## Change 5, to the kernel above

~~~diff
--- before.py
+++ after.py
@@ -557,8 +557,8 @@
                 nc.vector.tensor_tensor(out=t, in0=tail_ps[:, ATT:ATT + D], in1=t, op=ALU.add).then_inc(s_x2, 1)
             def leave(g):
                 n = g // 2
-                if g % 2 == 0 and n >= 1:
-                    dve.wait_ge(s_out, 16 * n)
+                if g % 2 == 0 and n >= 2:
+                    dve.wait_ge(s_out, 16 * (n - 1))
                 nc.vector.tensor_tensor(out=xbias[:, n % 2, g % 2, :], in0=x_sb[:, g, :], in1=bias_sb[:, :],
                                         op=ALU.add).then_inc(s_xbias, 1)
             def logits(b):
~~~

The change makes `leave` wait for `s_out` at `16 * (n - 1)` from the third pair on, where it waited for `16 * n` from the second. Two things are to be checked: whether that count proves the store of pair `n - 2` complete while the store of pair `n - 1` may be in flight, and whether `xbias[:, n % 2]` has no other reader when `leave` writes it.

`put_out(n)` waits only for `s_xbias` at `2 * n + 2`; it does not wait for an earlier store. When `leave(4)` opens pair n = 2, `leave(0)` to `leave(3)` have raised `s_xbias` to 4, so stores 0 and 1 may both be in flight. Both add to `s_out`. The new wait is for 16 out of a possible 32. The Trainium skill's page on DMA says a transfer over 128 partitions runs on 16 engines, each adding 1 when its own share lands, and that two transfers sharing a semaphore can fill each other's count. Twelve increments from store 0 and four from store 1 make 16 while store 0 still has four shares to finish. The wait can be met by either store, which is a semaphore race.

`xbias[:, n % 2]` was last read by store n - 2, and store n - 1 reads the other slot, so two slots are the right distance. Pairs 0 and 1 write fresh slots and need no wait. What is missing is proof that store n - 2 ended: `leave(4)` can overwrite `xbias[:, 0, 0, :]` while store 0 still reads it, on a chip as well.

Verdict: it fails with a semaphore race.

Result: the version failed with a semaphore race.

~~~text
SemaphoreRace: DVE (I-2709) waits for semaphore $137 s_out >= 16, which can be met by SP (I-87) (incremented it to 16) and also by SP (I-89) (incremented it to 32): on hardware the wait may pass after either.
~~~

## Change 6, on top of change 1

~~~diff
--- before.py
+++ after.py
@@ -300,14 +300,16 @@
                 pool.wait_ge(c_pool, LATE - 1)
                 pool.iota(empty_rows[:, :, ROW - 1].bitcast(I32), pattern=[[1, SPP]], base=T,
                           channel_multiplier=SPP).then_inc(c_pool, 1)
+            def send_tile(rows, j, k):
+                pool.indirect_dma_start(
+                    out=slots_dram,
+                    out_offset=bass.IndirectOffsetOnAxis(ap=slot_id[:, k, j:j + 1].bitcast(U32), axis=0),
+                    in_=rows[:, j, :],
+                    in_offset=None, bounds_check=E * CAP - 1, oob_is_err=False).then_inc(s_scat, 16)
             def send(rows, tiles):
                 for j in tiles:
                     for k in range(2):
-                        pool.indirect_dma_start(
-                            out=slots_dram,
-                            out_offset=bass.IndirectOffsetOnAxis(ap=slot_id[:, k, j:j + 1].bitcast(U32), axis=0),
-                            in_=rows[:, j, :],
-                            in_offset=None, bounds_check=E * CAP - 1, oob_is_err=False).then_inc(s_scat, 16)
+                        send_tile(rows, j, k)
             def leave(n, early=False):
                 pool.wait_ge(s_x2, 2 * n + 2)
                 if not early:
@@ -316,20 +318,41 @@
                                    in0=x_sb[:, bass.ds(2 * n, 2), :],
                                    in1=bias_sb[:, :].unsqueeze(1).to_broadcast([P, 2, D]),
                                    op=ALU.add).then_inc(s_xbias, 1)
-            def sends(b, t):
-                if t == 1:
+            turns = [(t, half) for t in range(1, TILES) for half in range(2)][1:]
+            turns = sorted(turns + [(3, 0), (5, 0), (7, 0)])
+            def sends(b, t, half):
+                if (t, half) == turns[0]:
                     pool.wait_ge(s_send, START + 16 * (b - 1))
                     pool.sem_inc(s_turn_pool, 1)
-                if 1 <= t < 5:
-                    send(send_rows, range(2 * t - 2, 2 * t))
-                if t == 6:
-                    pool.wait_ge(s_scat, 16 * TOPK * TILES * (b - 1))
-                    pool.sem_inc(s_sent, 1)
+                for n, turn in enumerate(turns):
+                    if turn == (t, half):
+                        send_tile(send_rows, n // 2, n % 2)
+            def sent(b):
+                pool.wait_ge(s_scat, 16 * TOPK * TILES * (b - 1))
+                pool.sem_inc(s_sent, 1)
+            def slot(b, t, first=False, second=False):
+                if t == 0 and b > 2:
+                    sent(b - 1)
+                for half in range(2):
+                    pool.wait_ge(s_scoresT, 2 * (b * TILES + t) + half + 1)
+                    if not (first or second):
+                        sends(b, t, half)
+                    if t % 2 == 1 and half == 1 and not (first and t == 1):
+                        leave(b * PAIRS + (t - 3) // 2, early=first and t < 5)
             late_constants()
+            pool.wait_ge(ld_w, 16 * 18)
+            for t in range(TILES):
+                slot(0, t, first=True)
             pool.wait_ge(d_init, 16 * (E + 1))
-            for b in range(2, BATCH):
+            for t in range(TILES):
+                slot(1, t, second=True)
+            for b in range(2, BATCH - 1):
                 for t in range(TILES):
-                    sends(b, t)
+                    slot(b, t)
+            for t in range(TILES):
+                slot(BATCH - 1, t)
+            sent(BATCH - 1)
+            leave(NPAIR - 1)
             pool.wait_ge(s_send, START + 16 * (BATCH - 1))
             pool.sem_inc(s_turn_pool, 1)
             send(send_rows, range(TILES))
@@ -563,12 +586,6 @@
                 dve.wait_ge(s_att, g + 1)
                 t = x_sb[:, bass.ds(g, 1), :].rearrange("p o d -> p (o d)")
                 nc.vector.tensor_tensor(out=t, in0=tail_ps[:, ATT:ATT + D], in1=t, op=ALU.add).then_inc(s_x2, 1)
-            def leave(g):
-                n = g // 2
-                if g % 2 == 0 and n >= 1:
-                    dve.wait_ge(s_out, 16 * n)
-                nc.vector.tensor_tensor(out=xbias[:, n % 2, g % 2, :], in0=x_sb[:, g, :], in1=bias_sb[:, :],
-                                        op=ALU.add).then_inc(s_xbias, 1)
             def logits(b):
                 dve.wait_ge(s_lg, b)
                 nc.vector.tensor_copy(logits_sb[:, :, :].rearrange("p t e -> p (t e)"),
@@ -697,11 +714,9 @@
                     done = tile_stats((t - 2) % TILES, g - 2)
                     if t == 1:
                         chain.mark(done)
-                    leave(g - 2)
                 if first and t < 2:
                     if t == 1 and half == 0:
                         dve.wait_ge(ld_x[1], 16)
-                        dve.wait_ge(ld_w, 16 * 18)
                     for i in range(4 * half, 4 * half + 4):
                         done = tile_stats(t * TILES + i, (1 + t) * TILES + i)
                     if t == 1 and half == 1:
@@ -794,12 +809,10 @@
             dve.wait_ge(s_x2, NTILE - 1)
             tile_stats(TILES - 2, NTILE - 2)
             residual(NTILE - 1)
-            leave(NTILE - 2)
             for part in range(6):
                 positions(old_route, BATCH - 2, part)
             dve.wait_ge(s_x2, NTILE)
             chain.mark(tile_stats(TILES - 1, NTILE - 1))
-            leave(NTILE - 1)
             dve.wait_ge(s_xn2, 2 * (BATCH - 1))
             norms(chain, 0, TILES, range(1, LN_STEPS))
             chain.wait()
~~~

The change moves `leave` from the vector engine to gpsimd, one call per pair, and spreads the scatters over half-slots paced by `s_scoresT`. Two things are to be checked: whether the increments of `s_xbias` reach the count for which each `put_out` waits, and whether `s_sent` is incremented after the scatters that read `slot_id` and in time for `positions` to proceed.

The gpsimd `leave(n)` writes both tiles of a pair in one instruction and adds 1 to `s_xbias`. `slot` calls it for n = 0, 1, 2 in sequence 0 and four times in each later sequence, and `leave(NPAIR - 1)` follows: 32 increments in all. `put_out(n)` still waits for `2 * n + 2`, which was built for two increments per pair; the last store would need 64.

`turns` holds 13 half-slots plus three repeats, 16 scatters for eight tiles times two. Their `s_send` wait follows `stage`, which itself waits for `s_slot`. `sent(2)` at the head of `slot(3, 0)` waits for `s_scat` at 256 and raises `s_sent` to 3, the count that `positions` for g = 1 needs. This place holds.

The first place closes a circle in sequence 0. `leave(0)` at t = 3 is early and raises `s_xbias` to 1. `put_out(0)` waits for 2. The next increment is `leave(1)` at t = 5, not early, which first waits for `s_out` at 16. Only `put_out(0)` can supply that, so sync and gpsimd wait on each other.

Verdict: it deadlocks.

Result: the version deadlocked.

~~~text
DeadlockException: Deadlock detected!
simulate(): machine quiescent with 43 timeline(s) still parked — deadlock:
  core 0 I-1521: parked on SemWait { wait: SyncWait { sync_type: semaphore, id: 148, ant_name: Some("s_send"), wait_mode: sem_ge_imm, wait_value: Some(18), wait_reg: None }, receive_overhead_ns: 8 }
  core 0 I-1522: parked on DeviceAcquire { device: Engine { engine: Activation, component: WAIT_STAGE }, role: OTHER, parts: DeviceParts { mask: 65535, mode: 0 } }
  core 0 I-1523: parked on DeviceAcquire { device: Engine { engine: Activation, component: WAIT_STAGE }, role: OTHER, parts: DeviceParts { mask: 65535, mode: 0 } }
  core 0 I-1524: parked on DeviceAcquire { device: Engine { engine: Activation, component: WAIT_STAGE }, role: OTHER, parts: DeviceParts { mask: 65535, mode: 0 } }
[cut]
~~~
-.-.-
**Exercise directions**
The output must consist solely of the lines from the one containing "core 0 I-1523: parked" through the end of the listing, unaltered.

**Expected answer**
  core 0 I-1523: parked on DeviceAcquire { device: Engine { engine: Activation, component: WAIT_STAGE }, role: OTHER, parts: DeviceParts { mask: 65535, mode: 0 } }
  core 0 I-1524: parked on DeviceAcquire { device: Engine { engine: Activation, component: WAIT_STAGE }, role: OTHER, parts: DeviceParts { mask: 65535, mode: 0 } }
[cut]
~~~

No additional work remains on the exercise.